Your objective
Show all the lines in the data below that include the word "execution".

Items listed in a dataset
<<<<
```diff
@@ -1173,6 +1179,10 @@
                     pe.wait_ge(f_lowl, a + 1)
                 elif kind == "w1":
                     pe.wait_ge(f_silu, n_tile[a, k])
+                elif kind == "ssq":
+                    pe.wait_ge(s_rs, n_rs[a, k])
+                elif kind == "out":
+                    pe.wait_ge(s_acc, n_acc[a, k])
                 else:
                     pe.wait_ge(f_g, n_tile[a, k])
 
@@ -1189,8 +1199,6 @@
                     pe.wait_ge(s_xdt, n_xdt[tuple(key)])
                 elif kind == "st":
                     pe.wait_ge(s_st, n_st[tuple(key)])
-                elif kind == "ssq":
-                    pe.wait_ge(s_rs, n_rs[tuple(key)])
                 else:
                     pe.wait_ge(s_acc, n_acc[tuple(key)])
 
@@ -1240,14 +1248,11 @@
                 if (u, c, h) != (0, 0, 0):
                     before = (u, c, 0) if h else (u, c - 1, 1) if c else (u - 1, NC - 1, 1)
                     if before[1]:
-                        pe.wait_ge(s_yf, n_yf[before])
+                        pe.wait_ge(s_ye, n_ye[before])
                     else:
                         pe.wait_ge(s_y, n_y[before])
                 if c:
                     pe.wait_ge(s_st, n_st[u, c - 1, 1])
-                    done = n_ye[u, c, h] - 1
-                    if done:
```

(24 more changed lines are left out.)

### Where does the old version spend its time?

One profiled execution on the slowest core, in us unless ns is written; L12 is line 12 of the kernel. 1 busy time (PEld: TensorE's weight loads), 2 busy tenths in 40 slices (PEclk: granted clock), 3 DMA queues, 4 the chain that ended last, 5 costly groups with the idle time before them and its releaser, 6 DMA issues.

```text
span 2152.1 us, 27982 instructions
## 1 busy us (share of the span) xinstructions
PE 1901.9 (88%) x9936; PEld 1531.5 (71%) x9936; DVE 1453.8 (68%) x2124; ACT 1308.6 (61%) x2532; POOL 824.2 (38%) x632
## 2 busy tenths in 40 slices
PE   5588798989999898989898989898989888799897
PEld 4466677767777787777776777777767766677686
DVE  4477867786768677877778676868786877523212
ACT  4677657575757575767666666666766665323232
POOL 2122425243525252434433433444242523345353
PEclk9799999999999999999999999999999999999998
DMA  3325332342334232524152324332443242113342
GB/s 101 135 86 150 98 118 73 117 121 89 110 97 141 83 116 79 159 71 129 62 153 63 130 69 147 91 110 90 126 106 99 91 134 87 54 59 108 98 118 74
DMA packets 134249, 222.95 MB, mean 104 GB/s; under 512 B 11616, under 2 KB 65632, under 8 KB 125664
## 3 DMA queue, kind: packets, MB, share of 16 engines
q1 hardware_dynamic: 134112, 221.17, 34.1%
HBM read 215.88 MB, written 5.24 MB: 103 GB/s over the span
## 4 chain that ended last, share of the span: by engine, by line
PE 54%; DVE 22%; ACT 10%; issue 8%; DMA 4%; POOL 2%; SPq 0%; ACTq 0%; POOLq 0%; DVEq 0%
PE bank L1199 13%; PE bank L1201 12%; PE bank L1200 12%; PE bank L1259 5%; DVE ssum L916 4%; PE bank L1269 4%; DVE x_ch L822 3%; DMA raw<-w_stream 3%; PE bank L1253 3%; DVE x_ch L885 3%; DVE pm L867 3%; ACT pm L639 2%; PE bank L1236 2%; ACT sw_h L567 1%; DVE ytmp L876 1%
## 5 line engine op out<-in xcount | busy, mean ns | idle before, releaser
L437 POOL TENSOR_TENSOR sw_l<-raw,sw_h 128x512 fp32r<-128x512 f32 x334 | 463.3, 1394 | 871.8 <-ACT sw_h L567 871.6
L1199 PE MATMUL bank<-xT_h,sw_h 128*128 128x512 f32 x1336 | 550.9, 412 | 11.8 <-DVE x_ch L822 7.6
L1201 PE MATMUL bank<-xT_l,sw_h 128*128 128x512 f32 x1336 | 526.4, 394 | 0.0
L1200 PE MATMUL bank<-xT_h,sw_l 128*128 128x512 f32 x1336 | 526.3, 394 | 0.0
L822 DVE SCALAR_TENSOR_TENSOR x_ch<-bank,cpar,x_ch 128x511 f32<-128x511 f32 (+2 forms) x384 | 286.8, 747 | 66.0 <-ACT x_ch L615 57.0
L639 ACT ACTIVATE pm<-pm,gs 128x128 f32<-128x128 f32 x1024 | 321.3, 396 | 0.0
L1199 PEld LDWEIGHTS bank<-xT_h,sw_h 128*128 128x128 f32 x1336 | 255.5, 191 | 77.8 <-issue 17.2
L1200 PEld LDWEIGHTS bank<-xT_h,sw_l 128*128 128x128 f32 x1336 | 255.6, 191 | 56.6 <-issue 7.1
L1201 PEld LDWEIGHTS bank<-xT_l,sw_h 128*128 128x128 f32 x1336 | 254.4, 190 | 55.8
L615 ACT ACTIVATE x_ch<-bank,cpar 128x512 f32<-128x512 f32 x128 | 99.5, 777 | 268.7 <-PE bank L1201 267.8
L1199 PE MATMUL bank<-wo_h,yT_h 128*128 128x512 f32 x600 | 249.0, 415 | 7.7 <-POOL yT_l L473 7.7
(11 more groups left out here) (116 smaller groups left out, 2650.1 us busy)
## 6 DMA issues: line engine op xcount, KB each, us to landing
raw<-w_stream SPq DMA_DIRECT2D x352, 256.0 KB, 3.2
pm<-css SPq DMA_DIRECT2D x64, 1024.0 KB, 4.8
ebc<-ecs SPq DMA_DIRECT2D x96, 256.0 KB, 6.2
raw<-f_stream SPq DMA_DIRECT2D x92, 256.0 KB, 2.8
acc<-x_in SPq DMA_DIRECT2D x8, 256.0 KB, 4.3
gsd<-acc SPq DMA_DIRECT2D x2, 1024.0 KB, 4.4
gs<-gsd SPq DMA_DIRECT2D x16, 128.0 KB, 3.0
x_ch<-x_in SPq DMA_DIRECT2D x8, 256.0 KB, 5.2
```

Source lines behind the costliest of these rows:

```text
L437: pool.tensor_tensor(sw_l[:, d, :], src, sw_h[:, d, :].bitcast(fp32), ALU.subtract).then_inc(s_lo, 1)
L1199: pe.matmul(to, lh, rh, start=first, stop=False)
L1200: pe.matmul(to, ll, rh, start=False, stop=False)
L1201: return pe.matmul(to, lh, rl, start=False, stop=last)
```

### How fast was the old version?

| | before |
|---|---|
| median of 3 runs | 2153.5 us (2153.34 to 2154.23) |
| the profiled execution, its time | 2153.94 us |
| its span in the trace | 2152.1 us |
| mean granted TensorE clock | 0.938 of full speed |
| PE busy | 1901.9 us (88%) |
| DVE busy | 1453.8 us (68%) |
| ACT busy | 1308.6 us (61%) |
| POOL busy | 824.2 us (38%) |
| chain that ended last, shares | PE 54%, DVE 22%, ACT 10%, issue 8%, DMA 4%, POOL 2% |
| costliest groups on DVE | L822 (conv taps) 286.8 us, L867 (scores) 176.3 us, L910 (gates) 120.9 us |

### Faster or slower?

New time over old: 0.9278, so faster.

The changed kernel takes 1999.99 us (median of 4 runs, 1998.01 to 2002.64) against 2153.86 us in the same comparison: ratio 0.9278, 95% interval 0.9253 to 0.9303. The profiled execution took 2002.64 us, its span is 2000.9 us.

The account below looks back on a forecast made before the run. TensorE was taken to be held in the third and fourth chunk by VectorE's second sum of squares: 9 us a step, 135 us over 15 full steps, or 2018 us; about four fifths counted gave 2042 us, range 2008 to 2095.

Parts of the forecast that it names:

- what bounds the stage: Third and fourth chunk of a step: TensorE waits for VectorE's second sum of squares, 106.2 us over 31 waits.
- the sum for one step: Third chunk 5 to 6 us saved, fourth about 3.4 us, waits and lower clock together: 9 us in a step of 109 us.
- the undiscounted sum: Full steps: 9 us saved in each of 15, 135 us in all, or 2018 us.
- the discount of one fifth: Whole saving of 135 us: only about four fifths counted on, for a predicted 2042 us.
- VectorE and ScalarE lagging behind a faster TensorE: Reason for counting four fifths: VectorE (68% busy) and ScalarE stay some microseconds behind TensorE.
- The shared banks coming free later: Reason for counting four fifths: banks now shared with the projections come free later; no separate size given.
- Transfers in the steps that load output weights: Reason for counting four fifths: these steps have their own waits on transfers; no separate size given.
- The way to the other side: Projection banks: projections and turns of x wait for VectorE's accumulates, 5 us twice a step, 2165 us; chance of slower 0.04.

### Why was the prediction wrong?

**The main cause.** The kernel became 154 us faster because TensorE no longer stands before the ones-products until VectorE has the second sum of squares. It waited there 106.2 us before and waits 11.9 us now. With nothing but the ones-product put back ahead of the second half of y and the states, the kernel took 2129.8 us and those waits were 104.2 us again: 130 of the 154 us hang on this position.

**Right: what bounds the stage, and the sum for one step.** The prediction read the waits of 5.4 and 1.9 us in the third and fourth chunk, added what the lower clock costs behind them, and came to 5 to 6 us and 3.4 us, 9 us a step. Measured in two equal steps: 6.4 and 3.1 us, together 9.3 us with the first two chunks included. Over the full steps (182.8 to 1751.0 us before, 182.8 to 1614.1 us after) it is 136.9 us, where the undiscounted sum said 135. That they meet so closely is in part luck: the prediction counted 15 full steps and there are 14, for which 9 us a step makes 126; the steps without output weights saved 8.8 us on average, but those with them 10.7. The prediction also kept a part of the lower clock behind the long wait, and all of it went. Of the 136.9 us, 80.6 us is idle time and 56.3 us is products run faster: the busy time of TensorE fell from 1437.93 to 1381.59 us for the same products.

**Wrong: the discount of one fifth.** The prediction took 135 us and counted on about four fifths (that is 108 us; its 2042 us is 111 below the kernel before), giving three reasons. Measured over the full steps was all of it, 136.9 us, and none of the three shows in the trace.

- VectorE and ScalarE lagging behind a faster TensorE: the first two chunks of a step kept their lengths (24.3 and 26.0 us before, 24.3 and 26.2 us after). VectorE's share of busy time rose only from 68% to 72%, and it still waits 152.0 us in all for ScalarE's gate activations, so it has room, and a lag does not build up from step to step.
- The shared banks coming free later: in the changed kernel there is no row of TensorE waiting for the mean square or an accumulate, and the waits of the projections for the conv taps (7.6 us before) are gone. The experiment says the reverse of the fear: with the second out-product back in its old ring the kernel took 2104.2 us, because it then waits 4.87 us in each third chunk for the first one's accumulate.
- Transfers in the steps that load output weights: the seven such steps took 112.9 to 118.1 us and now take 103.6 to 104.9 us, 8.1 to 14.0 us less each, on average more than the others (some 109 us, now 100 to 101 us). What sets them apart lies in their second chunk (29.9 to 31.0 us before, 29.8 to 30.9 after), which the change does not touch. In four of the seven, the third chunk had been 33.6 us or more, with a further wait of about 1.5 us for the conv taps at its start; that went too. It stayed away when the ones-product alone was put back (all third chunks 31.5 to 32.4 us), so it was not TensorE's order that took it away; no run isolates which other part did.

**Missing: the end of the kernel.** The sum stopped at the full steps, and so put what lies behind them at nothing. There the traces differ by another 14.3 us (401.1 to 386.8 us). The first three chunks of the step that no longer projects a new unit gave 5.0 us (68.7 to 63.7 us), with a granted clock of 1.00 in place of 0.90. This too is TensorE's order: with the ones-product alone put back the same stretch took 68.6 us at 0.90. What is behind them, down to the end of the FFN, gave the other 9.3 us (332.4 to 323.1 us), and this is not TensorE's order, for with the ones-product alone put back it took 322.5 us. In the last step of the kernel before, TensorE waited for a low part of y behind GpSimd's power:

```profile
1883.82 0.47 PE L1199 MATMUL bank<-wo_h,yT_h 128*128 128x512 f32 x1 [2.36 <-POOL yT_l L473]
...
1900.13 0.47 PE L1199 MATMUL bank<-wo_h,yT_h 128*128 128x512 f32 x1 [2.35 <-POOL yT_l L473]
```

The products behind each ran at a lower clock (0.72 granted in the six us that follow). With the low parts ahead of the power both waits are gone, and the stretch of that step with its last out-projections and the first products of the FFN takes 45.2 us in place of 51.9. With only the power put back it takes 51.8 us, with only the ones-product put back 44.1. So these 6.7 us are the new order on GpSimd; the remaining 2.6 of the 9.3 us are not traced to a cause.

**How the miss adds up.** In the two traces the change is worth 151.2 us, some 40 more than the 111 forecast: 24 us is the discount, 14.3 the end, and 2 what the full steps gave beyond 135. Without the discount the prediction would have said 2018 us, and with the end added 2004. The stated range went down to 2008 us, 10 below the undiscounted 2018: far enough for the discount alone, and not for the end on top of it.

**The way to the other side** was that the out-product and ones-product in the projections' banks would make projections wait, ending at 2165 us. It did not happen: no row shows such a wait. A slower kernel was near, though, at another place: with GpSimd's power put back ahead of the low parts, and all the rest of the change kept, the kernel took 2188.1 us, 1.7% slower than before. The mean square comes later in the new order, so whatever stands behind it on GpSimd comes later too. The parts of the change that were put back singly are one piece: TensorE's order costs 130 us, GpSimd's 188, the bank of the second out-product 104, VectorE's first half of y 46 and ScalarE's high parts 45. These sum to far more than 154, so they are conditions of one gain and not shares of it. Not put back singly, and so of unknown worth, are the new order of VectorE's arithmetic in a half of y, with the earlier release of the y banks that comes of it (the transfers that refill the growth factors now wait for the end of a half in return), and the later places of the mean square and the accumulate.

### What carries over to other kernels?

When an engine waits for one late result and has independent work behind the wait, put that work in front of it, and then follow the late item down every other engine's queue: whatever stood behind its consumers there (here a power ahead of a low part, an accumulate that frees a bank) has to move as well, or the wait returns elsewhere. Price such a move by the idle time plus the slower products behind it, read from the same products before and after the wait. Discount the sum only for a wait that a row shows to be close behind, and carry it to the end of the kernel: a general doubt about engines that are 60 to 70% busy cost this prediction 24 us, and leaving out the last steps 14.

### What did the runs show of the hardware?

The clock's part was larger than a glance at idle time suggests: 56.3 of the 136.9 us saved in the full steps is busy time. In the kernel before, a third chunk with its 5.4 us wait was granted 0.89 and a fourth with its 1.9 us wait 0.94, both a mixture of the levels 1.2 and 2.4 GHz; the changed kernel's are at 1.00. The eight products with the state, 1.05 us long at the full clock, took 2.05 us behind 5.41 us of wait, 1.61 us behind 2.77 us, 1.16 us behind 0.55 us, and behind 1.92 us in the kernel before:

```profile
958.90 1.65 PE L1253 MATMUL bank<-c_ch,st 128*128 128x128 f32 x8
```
>>>>
Output
One profiled execution on the slowest core, in us unless ns is written; L12 is line 12 of the kernel. 1 busy time (PEld: TensorE's weight loads), 2 busy tenths in 40 slices (PEclk: granted clock), 3 DMA queues, 4 the chain that ended last, 5 costly groups with the idle time before them and its releaser, 6 DMA issues.
| the profiled execution, its time | 2153.94 us |
The changed kernel takes 1999.99 us (median of 4 runs, 1998.01 to 2002.64) against 2153.86 us in the same comparison: ratio 0.9278, 95% interval 0.9253 to 0.9303. The profiled execution took 2002.64 us, its span is 2000.9 us.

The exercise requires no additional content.